In the records below, begin at the line containing "Is the load" and end at the line containing "another tensor's data."; quote every line in that span exactly, including both boundary lines, and no others.
● ● ● ● ● ● ●
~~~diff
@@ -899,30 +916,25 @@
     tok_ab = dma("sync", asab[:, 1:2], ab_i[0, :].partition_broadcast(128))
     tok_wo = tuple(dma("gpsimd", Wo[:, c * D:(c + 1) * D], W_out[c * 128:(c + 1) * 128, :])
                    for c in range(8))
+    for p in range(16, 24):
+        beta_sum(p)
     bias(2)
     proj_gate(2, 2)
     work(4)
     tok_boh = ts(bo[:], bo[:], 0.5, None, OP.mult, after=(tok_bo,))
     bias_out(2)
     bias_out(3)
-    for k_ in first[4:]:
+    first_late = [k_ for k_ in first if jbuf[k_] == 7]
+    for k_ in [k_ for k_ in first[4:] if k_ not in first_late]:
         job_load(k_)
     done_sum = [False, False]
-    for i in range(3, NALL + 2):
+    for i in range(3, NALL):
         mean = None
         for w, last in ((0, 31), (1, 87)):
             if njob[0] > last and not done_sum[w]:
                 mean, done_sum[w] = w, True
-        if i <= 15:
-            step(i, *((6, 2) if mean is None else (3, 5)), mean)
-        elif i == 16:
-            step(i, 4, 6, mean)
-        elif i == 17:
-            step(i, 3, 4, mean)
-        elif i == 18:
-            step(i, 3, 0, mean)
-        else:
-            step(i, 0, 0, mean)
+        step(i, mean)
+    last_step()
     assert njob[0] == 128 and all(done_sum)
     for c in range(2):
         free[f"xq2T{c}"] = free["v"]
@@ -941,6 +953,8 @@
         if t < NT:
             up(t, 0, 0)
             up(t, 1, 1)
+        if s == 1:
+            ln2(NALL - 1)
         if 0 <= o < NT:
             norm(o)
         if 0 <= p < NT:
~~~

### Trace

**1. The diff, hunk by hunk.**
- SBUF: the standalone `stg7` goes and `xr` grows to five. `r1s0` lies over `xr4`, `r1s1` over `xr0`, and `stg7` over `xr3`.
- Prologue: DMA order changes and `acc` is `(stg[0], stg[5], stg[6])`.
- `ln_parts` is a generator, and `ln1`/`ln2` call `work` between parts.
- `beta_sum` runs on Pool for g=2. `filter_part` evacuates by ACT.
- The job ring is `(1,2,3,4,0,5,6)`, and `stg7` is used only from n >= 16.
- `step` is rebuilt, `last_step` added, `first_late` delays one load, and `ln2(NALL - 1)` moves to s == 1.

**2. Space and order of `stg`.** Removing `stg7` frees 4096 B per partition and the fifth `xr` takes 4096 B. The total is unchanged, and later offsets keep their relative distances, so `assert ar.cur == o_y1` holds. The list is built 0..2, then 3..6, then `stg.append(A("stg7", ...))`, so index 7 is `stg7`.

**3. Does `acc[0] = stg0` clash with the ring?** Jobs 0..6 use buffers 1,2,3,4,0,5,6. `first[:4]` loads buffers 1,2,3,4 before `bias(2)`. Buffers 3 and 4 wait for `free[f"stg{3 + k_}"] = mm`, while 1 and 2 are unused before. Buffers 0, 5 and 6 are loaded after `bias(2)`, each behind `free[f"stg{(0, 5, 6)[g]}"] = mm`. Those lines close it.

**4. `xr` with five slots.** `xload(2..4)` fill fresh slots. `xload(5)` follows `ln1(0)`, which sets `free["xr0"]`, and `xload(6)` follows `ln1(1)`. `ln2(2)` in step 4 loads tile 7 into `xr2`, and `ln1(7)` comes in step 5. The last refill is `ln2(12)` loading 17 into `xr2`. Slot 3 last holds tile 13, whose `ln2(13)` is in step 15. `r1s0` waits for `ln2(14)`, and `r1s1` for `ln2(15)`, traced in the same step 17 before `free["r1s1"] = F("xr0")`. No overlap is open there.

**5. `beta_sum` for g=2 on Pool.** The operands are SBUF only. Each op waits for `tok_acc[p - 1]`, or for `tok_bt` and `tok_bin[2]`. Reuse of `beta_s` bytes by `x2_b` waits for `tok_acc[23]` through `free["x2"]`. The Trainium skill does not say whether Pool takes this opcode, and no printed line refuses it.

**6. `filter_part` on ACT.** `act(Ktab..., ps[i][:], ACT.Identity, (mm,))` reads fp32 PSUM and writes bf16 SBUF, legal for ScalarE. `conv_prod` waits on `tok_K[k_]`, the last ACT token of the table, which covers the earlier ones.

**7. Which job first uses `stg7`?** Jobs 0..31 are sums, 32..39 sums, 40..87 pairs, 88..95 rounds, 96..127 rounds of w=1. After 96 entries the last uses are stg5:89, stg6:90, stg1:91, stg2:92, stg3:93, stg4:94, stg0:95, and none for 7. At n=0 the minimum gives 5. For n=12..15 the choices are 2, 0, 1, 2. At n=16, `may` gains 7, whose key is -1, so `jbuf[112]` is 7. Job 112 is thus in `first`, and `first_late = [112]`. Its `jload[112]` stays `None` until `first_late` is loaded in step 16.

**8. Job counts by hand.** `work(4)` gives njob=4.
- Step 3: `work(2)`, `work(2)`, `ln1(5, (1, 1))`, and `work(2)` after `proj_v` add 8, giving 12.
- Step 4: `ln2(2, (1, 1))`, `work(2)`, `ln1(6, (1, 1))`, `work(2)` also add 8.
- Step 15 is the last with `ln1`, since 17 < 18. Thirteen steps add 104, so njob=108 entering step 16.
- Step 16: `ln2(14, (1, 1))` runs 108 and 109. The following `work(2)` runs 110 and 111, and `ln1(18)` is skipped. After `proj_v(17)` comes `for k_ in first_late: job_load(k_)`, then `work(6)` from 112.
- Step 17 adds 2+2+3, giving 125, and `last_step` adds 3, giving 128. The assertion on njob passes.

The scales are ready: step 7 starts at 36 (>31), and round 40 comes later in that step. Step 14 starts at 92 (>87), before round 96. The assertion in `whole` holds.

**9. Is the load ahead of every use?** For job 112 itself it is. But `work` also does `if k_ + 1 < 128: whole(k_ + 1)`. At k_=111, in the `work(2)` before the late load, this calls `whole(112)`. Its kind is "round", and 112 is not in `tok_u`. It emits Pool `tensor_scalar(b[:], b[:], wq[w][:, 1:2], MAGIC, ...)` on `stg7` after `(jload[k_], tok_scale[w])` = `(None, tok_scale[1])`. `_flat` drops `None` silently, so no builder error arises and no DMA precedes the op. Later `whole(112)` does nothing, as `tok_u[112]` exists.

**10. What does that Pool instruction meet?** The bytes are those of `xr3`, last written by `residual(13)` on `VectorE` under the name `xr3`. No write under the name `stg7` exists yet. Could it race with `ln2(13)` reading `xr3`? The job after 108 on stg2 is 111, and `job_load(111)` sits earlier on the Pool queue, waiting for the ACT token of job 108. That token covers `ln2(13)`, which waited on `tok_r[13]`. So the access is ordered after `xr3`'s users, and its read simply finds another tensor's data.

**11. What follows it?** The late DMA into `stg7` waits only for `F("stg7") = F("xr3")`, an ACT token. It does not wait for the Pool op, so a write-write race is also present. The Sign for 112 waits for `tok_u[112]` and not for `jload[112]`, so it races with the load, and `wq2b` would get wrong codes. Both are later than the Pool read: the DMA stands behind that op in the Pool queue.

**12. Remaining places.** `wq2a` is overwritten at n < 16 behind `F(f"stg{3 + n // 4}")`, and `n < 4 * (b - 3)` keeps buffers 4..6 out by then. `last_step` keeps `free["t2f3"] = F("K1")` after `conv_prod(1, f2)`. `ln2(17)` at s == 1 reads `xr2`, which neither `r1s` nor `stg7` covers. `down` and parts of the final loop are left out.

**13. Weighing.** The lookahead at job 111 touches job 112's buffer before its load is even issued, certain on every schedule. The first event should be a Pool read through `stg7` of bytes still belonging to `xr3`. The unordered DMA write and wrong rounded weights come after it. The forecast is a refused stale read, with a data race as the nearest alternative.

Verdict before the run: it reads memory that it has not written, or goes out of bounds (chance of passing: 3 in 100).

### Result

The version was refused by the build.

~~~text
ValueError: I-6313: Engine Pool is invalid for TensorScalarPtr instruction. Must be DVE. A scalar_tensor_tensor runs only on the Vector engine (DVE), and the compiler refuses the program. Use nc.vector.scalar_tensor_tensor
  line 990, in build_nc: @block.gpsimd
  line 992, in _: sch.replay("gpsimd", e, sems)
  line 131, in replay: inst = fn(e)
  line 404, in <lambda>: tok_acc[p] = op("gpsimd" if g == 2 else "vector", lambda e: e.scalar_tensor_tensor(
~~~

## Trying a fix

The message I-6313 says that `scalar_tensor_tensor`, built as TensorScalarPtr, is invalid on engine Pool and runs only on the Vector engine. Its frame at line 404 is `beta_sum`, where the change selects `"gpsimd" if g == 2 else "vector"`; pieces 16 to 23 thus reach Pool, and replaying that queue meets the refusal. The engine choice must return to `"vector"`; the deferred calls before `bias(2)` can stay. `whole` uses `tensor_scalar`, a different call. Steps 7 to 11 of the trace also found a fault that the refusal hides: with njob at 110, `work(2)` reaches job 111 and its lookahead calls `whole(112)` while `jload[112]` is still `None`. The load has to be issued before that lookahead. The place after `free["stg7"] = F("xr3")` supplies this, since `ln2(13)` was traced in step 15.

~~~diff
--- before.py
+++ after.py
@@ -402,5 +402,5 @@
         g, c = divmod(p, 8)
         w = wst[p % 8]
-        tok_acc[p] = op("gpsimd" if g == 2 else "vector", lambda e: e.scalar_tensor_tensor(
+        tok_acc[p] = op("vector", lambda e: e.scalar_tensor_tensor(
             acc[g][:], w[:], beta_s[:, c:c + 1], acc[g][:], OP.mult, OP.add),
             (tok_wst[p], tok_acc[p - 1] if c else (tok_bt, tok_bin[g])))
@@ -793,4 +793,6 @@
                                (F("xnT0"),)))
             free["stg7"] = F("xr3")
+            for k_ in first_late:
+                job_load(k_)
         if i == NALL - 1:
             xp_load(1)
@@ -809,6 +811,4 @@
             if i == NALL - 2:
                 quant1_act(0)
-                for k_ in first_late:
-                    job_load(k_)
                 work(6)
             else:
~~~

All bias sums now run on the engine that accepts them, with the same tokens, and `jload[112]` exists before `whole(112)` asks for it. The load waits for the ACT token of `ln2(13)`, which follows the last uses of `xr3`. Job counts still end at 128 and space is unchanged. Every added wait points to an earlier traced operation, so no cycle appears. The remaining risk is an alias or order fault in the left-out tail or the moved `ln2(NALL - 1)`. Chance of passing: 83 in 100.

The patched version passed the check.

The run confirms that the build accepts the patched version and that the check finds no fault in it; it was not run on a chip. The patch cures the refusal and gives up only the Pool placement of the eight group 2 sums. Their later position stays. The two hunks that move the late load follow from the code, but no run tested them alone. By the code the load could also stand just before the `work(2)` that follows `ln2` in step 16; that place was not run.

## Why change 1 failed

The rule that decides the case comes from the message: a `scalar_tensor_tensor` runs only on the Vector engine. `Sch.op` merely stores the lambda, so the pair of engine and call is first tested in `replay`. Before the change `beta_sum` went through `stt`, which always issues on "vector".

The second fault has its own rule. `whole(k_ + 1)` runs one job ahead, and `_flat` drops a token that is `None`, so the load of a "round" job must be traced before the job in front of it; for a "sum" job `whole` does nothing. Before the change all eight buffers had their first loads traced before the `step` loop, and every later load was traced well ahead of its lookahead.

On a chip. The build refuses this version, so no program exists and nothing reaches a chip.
● ● ● ● ● ● ●
__Problem solution__
**9. Is the load ahead of every use?** For job 112 itself it is. But `work` also does `if k_ + 1 < 128: whole(k_ + 1)`. At k_=111, in the `work(2)` before the late load, this calls `whole(112)`. Its kind is "round", and 112 is not in `tok_u`. It emits Pool `tensor_scalar(b[:], b[:], wq[w][:, 1:2], MAGIC, ...)` on `stg7` after `(jload[k_], tok_scale[w])` = `(None, tok_scale[1])`. `_flat` drops `None` silently, so no builder error arises and no DMA precedes the op. Later `whole(112)` does nothing, as `tok_u[112]` exists.

**10. What does that Pool instruction meet?** The bytes are those of `xr3`, last written by `residual(13)` on `VectorE` under the name `xr3`. No write under the name `stg7` exists yet. Could it race with `ln2(13)` reading `xr3`? The job after 108 on stg2 is 111, and `job_load(111)` sits earlier on the Pool queue, waiting for the ACT token of job 108. That token covers `ln2(13)`, which waited on `tok_r[13]`. So the access is ordered after `xr3`'s users, and its read simply finds another tensor's data.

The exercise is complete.